IN THE LAND OF SAINTS AND SINNERS
THREE STARS A gunman in Northern Ireland is working to retire, but fate, and the IRA, won't let him.
THRILLER UK English #INTHELANDOFSAINTSANDSINNERS
Starring Liam Neeson, Ciarian Hinds
It’s the mid-70s and in a quiet corner of Northern Ireland, Finbar (Liam Neeson) is working toward retirement as a gun for hire. Not that that villagers he lives with know this. To them, including local copper and best friend Ciarian Hinds, he’s an unassuming guy living a quiet life. That’s until a small cell from the IRA choose to hide out in his village after a bombing goes wrong - children were killed. Although Finbar is trying to earn redemption after a lifetime of crime, fate has other plans.
So yes, this is yet another ‘Liam Neeson plays a killer trying not to kill but doing a very poor job of it’ film. The kind in which he works hard to be a good guy yet bad guys won’t let him and so he grunts and growls his way through a rising body count. While dressed as a ‘film about the troubles’, particularly in a more rewarding first half, IN THE LAND OF SAINTS AND SINNERS ultimately sticks, for better or worse, to the Neeson formula.
Thus Finbar tries to manage the threat from the cell’s hard-headed leader (Kerry Condon) and he’s aided in his work by psychotic Kevin (GAME OF THRONE’S Jack Joffrey Gleeson, another actor not straying far from expectation).
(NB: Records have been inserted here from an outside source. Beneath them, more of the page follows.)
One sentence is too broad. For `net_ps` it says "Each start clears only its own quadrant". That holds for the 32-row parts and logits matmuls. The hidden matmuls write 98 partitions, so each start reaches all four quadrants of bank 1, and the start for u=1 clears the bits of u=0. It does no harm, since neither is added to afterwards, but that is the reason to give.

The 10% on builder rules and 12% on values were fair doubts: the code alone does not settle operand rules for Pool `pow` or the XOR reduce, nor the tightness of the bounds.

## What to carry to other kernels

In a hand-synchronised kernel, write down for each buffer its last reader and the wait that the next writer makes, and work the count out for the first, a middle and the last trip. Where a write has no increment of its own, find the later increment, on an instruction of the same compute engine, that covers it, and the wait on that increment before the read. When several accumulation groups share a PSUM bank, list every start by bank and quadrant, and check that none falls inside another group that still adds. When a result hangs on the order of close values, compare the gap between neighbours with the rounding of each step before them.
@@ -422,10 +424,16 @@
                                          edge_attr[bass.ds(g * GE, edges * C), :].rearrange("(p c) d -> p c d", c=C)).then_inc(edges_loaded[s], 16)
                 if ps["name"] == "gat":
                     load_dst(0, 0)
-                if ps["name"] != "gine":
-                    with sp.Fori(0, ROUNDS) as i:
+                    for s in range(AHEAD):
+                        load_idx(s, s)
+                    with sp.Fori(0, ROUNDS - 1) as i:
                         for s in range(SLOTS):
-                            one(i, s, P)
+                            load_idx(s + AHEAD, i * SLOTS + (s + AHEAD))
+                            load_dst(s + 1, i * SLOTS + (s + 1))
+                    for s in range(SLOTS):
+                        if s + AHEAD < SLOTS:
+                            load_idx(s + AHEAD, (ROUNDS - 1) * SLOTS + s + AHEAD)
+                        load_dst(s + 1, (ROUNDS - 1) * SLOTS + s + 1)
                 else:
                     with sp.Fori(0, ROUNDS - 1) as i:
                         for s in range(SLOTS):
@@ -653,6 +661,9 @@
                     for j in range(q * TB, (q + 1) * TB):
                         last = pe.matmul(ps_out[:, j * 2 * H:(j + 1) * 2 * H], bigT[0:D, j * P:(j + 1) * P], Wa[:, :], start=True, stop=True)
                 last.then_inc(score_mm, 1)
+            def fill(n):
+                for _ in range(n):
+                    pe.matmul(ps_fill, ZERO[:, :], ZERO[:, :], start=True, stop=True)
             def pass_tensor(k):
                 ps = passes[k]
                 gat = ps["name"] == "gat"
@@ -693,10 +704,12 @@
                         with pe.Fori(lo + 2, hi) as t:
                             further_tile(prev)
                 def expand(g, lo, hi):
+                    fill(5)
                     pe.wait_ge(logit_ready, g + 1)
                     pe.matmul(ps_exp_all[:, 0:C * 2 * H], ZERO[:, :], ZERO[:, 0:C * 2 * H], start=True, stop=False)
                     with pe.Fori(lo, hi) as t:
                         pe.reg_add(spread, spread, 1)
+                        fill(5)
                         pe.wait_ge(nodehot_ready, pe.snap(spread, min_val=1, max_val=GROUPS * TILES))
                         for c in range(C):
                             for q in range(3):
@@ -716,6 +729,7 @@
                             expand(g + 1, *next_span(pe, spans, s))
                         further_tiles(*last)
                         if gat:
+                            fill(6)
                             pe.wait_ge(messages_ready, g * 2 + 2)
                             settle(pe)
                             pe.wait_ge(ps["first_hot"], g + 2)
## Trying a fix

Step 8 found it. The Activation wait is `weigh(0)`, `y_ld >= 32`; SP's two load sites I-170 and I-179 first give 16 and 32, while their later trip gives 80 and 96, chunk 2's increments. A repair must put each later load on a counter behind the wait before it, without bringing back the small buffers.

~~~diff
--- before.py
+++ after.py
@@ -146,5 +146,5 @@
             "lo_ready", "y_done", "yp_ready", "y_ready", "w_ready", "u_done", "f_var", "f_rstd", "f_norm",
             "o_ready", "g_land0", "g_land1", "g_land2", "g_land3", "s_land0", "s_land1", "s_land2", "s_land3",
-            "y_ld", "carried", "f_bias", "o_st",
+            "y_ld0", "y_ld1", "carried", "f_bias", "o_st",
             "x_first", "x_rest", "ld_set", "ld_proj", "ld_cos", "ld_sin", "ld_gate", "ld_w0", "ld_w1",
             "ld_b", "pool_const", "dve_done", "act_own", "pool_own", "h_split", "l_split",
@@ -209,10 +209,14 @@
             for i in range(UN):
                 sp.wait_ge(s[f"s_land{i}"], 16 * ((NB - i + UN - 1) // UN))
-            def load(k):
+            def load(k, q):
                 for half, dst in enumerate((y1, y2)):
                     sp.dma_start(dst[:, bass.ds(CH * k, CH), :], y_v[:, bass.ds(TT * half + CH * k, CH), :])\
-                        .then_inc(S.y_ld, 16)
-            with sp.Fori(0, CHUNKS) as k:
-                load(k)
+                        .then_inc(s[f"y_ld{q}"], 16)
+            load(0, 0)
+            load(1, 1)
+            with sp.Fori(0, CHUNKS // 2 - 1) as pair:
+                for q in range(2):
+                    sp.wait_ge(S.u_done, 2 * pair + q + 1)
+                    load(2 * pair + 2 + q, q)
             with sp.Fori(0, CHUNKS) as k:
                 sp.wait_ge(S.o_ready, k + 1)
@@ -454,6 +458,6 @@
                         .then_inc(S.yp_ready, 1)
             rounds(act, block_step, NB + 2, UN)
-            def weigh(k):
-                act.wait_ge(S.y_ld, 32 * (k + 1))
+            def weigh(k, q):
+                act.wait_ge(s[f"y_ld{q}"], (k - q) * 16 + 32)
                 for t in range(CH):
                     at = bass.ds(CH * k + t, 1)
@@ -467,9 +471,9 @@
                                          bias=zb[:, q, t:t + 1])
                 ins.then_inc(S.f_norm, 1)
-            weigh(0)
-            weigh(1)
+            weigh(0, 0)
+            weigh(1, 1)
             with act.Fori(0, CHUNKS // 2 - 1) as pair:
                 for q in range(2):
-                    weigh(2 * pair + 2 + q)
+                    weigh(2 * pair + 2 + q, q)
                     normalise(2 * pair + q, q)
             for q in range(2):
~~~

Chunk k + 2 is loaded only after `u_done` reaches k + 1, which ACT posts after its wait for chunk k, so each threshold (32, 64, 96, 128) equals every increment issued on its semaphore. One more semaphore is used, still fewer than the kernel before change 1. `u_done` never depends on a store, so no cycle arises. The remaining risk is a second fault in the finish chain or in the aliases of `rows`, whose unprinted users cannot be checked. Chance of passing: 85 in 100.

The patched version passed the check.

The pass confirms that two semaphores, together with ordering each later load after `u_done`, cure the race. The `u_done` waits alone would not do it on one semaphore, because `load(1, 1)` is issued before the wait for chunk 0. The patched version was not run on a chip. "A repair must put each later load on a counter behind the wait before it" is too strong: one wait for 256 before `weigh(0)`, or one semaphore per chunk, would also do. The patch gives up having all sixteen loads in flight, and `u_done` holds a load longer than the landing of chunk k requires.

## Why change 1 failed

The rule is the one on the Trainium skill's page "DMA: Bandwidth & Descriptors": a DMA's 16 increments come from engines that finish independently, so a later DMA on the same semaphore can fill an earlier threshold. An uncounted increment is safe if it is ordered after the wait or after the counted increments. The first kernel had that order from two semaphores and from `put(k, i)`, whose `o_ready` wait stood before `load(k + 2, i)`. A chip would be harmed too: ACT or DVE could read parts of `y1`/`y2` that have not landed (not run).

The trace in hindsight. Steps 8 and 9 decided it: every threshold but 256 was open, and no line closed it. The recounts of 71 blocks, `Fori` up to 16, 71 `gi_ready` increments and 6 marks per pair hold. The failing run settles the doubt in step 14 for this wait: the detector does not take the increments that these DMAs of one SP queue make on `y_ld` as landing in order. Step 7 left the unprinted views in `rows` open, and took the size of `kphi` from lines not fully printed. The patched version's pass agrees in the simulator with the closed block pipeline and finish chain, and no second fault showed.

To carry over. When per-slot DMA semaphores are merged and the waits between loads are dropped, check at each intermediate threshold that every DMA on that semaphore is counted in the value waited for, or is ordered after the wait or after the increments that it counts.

Kevin’s a gleeful new assassin on the block who trades tips with a reluctant mentor. While he’s talking kills, Finbar is talking America in the hope of turning the lad toward a new start on the straight and narrow. You see, he may be a murderer but his heart is in the right place.
You can only take this kind of yarn so far before it becomes ridiculous and when that starts to happen, you shoot up the set. Director Robert Lorenz (THE MARKSMAN) meets expectation, forcing logic into the back seat for the rest of the film while distracting action takes the front seat. Nonsense yes, but then this is a ‘Liam Neeson plays a killer trying not to kill but doing a very poor job of it’ film. You wouldn’t expect much more, would you?